“Good-by, my boy. You must come and see us presently. You’re looking very well, Arsenio. Good-by. Don’t you go, Julius, I want you.”
Arsenio walked down the steps very quickly—indeed, he nearly ran—and got into a taxi which was standing by the curb. He turned and waved his hand towards us as he got in. My uncle was frowning and pursing up his thin, supple lips. He took my arm and we came down the steps together.
“There’s the devil to pay with Waldo,” he said, pressing his hand on my sleeve. “It was all I could do to make him promise to wait till we’d talked it over.”
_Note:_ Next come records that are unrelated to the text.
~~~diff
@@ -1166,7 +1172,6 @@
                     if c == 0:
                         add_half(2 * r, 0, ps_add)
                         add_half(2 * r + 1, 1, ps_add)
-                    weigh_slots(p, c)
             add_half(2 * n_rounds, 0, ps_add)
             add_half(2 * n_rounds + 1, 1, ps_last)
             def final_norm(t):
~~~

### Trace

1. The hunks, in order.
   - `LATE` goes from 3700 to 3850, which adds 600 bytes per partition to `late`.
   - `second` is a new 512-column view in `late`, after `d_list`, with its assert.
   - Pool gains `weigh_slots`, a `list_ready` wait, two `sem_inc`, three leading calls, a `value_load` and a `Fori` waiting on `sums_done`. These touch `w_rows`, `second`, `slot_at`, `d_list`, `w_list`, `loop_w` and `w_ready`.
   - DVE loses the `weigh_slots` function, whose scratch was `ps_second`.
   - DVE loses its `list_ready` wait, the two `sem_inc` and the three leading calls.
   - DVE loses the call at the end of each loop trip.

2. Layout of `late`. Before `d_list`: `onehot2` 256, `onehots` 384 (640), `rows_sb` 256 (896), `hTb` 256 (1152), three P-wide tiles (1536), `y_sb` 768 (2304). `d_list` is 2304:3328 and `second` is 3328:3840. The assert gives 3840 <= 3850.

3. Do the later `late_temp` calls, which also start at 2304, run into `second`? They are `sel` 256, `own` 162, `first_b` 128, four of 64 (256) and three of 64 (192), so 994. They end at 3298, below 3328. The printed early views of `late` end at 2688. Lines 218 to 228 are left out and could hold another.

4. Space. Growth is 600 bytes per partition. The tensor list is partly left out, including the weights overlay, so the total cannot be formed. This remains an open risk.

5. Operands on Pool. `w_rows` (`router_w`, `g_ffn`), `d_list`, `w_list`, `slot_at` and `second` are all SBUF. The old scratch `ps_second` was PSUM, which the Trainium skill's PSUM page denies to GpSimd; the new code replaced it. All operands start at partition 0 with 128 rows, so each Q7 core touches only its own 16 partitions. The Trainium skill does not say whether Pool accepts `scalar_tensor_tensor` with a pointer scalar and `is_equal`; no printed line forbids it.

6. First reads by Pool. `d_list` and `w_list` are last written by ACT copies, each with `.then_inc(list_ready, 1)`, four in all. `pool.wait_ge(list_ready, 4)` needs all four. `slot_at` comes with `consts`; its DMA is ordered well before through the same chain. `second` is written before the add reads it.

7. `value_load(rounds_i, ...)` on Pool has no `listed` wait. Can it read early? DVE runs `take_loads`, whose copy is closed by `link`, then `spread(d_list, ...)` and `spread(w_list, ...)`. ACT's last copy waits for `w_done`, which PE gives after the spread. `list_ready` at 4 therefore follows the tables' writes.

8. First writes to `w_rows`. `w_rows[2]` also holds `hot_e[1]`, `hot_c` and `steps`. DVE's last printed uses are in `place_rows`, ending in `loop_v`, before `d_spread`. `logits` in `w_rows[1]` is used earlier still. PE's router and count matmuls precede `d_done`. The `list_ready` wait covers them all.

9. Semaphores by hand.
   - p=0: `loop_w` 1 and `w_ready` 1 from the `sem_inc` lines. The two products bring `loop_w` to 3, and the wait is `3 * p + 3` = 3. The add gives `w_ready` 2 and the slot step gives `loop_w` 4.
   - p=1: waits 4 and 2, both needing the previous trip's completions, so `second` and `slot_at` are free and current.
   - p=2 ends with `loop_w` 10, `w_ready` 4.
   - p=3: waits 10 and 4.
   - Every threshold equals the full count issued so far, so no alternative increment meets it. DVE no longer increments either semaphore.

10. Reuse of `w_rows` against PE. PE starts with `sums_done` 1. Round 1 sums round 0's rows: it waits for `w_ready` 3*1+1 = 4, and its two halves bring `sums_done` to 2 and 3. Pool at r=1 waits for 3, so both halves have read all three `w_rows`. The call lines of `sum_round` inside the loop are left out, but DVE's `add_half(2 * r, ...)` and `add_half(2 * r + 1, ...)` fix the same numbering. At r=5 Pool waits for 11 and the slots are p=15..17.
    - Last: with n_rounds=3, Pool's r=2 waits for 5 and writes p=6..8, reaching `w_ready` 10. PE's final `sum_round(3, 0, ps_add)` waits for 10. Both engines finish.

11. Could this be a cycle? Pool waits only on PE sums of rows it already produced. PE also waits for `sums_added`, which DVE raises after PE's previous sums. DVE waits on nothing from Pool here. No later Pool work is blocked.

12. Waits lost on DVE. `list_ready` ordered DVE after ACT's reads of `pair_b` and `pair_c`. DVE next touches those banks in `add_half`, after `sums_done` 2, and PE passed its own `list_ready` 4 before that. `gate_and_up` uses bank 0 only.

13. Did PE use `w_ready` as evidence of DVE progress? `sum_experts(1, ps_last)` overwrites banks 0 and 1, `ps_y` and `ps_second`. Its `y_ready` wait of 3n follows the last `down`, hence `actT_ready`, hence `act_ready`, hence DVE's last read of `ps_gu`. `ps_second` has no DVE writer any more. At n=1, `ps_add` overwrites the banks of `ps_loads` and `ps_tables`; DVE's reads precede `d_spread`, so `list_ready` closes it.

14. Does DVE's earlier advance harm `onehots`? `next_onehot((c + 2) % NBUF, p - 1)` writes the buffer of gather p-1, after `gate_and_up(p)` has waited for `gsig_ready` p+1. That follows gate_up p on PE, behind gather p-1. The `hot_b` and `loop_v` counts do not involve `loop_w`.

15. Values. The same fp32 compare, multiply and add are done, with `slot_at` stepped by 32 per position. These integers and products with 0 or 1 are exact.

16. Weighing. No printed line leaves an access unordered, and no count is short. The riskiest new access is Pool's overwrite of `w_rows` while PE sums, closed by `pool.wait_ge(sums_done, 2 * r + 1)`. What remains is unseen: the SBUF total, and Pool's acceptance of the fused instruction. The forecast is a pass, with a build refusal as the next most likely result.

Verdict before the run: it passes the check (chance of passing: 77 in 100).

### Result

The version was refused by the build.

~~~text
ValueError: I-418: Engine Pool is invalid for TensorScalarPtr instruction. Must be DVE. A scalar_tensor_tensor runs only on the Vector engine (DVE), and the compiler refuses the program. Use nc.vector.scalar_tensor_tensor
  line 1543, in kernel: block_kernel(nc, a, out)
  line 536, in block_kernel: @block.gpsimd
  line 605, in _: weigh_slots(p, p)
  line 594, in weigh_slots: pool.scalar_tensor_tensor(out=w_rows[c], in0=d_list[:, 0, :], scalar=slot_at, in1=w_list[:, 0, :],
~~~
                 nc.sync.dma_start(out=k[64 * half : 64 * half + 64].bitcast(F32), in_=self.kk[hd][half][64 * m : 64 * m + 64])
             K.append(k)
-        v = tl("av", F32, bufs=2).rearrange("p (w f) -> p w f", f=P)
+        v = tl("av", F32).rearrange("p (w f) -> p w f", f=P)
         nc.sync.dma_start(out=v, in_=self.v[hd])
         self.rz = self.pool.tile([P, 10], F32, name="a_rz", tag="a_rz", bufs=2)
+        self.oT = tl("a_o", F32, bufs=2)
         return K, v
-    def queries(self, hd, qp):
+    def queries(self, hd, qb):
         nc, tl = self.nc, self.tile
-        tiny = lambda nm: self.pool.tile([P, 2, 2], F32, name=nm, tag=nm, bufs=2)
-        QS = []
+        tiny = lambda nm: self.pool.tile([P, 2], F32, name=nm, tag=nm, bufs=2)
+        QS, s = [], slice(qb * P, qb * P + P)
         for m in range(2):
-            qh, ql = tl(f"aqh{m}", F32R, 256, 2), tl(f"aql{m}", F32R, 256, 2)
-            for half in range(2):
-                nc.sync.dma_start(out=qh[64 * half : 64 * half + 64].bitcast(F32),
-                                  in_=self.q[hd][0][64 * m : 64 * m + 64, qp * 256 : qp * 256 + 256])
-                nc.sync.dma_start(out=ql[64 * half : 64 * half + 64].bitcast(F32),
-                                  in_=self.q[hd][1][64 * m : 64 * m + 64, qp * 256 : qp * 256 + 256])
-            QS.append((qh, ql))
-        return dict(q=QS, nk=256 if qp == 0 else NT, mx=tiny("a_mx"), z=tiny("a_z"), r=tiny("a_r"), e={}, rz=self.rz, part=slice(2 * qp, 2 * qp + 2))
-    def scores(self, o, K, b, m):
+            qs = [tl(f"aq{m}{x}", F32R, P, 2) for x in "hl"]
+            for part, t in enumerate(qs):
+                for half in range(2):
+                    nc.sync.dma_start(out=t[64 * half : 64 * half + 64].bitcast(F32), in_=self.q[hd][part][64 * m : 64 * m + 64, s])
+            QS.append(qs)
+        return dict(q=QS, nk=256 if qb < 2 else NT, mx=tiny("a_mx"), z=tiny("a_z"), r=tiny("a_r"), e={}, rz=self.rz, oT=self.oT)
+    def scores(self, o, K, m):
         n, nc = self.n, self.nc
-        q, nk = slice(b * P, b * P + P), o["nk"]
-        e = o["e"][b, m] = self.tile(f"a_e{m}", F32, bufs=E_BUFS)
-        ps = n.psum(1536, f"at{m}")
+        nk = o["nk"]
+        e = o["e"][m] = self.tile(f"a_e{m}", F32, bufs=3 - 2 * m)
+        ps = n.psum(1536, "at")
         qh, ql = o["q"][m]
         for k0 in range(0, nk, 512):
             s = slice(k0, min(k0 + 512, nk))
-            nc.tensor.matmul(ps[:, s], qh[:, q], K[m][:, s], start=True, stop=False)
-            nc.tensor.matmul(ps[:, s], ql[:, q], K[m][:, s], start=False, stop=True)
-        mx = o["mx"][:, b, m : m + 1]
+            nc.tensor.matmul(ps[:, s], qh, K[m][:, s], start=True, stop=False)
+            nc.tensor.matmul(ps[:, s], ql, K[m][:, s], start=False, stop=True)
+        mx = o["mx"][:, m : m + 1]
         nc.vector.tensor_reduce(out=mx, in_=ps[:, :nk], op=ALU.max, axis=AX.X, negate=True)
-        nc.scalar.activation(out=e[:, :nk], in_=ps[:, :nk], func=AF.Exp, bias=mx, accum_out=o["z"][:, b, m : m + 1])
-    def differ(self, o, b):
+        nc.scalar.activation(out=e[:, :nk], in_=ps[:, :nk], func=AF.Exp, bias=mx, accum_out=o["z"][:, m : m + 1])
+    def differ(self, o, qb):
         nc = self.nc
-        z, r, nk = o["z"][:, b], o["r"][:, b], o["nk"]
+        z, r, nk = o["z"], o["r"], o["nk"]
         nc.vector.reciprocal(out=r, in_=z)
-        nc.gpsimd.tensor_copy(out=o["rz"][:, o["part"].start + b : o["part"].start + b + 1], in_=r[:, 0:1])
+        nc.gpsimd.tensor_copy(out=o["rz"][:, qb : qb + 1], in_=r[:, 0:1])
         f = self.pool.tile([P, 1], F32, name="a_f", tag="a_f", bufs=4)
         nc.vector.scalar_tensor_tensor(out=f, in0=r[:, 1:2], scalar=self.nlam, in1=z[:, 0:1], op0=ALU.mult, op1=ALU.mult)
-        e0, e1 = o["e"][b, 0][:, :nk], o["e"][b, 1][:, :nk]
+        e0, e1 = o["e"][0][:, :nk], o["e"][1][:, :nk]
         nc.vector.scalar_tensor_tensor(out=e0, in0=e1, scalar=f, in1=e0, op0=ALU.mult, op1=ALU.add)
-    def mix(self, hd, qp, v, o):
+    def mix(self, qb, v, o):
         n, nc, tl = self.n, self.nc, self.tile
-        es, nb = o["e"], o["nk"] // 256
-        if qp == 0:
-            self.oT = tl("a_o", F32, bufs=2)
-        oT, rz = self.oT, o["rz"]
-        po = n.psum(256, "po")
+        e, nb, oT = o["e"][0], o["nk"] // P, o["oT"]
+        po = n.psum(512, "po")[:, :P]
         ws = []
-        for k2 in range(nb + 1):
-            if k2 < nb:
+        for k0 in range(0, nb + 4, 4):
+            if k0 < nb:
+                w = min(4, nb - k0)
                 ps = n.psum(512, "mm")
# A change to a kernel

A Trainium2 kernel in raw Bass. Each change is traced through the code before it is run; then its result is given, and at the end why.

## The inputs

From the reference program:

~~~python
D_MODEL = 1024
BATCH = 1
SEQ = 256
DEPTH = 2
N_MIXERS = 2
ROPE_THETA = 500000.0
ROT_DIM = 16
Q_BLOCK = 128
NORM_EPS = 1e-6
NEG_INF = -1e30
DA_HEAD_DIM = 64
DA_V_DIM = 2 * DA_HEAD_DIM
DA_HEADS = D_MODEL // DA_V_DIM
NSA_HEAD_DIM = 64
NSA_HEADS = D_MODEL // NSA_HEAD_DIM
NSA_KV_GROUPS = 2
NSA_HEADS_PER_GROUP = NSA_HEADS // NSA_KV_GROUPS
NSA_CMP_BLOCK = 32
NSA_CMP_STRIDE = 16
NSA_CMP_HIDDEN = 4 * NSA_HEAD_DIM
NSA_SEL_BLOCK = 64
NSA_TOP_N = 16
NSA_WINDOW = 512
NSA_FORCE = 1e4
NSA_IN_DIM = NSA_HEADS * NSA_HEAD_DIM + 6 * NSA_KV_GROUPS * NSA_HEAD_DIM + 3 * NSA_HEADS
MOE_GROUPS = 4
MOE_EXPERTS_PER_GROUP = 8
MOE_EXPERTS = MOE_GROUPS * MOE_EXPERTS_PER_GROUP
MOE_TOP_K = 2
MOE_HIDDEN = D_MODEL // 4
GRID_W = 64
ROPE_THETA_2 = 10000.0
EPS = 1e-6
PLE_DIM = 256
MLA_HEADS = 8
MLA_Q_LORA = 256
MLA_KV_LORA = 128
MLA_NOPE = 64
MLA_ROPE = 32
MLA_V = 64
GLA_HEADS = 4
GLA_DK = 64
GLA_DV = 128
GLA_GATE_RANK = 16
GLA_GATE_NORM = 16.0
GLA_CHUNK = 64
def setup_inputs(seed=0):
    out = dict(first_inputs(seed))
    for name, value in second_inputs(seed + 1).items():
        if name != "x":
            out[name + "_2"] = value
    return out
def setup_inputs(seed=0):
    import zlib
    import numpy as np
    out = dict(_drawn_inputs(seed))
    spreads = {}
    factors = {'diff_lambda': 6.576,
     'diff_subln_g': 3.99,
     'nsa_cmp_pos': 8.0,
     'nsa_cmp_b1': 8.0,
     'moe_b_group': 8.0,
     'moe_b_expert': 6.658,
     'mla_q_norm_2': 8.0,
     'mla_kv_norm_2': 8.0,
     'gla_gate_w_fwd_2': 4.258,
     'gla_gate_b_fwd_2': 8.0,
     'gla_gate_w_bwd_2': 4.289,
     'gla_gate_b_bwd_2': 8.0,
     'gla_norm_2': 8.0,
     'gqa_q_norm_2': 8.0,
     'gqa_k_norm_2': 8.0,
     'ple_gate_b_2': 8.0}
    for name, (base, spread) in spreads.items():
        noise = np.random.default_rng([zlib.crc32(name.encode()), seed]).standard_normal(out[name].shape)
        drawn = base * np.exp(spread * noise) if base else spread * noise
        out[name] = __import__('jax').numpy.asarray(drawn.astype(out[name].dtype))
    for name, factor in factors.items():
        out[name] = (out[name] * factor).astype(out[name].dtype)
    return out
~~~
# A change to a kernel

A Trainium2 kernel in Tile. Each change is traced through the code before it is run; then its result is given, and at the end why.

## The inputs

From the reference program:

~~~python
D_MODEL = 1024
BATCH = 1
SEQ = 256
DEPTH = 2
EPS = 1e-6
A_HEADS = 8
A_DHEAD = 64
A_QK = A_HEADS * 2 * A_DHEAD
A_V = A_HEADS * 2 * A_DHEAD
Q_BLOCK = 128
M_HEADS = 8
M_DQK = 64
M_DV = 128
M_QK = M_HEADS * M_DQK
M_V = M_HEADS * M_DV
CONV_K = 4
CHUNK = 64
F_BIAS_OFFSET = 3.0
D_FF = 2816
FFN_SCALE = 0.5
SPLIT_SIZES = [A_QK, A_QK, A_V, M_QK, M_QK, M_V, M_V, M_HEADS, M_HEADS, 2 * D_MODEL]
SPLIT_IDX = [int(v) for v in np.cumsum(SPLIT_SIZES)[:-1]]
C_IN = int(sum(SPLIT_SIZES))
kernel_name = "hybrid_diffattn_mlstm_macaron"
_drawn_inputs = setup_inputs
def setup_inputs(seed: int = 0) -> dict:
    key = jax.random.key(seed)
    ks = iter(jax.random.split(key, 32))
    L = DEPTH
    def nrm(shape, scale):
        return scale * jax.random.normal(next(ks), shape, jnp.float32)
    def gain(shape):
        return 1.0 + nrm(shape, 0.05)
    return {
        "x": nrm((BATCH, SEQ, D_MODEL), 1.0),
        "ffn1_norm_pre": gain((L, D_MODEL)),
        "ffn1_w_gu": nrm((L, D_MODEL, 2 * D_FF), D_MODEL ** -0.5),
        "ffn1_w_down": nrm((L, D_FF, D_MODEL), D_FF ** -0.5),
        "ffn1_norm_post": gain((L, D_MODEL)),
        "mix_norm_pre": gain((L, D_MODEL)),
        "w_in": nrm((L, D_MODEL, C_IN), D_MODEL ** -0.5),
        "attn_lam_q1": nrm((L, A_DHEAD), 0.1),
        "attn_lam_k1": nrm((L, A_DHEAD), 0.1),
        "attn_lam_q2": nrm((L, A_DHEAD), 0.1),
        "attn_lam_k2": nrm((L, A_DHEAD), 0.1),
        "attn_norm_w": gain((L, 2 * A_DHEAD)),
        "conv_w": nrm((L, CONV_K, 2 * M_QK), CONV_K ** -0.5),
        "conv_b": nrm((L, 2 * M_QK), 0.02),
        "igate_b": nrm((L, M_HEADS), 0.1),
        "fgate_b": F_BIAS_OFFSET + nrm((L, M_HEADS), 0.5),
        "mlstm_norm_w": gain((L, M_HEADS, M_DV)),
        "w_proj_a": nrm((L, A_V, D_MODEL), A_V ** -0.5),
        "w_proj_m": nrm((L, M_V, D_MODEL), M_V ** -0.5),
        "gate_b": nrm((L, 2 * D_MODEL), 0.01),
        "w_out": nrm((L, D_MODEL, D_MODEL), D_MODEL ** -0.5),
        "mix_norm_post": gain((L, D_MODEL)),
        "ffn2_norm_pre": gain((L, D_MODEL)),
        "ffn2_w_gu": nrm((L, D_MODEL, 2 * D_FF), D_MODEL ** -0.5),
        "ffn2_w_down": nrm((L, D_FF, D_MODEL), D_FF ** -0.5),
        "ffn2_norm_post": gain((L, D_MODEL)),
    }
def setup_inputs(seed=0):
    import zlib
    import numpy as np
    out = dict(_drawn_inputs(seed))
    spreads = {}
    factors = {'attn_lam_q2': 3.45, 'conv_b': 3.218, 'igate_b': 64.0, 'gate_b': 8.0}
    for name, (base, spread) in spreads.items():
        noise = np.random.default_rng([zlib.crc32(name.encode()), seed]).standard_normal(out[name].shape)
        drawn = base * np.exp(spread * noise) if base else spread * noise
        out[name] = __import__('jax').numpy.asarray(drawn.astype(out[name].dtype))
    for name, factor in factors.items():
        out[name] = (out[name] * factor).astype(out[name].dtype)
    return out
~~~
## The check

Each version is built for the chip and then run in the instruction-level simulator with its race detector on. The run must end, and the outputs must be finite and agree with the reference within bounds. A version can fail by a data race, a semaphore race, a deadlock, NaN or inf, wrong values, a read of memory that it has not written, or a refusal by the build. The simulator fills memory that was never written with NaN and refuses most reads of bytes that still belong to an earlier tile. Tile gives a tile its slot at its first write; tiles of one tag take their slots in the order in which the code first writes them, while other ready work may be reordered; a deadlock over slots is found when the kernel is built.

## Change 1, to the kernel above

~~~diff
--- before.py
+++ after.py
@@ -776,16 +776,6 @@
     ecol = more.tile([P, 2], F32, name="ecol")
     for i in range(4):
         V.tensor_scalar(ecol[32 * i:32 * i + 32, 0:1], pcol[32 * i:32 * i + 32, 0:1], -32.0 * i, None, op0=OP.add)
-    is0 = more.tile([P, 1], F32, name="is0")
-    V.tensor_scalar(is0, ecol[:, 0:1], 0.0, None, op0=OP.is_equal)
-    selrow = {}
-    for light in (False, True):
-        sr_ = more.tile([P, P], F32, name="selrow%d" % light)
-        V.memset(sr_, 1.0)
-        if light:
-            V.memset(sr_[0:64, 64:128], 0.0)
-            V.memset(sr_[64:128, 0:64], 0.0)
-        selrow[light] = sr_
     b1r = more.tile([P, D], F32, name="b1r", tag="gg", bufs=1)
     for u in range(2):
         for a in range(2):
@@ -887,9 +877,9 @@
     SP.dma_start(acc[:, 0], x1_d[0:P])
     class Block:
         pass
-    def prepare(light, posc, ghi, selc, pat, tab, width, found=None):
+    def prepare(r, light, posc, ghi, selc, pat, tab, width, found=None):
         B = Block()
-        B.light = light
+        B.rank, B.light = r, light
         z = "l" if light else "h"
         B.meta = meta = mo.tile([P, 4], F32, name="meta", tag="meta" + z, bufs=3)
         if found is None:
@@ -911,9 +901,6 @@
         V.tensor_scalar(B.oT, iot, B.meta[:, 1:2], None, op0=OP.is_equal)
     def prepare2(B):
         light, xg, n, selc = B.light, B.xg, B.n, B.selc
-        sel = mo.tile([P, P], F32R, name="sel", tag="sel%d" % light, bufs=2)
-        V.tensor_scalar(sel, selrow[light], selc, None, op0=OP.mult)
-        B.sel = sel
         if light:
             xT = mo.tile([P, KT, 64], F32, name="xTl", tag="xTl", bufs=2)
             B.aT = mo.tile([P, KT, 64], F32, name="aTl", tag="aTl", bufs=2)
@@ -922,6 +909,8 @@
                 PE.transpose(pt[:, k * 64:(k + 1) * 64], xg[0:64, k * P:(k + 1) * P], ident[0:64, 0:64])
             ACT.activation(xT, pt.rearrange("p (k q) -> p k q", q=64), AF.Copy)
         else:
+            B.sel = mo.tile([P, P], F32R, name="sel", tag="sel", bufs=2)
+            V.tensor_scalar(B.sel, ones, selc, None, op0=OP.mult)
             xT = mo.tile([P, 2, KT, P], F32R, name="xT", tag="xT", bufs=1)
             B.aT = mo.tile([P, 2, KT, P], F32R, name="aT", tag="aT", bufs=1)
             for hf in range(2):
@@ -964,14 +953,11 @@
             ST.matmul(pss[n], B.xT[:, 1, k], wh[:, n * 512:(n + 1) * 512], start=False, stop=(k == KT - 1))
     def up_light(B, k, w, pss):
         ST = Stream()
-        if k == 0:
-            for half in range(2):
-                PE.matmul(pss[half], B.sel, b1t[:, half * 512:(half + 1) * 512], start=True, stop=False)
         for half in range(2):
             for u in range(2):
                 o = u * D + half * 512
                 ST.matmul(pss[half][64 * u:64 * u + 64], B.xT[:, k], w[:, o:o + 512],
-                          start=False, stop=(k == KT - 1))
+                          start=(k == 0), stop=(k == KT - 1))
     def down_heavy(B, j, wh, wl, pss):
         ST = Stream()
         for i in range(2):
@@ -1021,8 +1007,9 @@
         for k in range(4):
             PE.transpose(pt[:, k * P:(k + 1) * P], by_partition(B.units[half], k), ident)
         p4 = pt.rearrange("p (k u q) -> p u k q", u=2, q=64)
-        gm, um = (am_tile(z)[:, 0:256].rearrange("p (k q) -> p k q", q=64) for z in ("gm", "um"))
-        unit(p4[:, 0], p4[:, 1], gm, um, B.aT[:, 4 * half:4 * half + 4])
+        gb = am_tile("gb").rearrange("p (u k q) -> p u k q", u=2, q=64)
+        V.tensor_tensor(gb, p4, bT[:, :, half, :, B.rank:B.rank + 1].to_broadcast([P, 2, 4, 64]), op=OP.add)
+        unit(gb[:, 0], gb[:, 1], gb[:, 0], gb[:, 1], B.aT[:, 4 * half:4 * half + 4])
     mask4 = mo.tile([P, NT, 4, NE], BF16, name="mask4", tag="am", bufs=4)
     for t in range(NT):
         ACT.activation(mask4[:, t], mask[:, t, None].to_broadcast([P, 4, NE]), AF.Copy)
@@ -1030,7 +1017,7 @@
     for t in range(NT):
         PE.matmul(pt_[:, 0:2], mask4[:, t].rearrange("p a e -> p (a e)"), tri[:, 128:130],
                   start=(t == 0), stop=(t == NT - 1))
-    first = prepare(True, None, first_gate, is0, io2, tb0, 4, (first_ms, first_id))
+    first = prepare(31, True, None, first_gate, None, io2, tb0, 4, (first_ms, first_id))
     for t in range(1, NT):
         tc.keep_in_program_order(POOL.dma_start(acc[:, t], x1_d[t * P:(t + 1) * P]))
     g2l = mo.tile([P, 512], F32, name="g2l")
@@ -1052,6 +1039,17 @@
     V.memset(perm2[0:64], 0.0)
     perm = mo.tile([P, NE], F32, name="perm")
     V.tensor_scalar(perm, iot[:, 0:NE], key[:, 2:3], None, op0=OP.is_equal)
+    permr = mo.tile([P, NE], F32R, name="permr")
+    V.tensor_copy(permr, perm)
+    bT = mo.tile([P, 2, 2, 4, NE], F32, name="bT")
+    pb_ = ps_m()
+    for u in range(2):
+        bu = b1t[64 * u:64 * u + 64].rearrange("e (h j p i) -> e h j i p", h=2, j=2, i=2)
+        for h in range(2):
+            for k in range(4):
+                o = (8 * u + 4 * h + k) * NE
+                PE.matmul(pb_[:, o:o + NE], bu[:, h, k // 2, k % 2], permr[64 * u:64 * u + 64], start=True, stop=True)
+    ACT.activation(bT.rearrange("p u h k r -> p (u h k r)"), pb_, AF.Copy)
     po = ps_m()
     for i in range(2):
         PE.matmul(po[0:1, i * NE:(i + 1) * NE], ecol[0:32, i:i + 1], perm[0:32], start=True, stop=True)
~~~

“What does he want to do?”
“He’s got one of his rages. You know ‘em? They don’t come often, but when they do—well, it’s damned squally weather! And he looks on her as as good as his wife, you see.” He glanced up at me—I am a good deal the taller—with a very unwonted look of distress and apprehension. “He’s not master of himself. It would never do for him to go after them in the state he’s in now.”
“After—them?”
“That’s his view; I incline to it myself, too.”
“She was alone in the taxi.” I blurted it out, more to myself than to him, and quite without thinking.
I told him of my encounter; it had seemed a delusion, but need not seem so now.
“Driving past Marlborough House into the Mall? Looks like Victoria, doesn’t it? Any luggage on the cab?”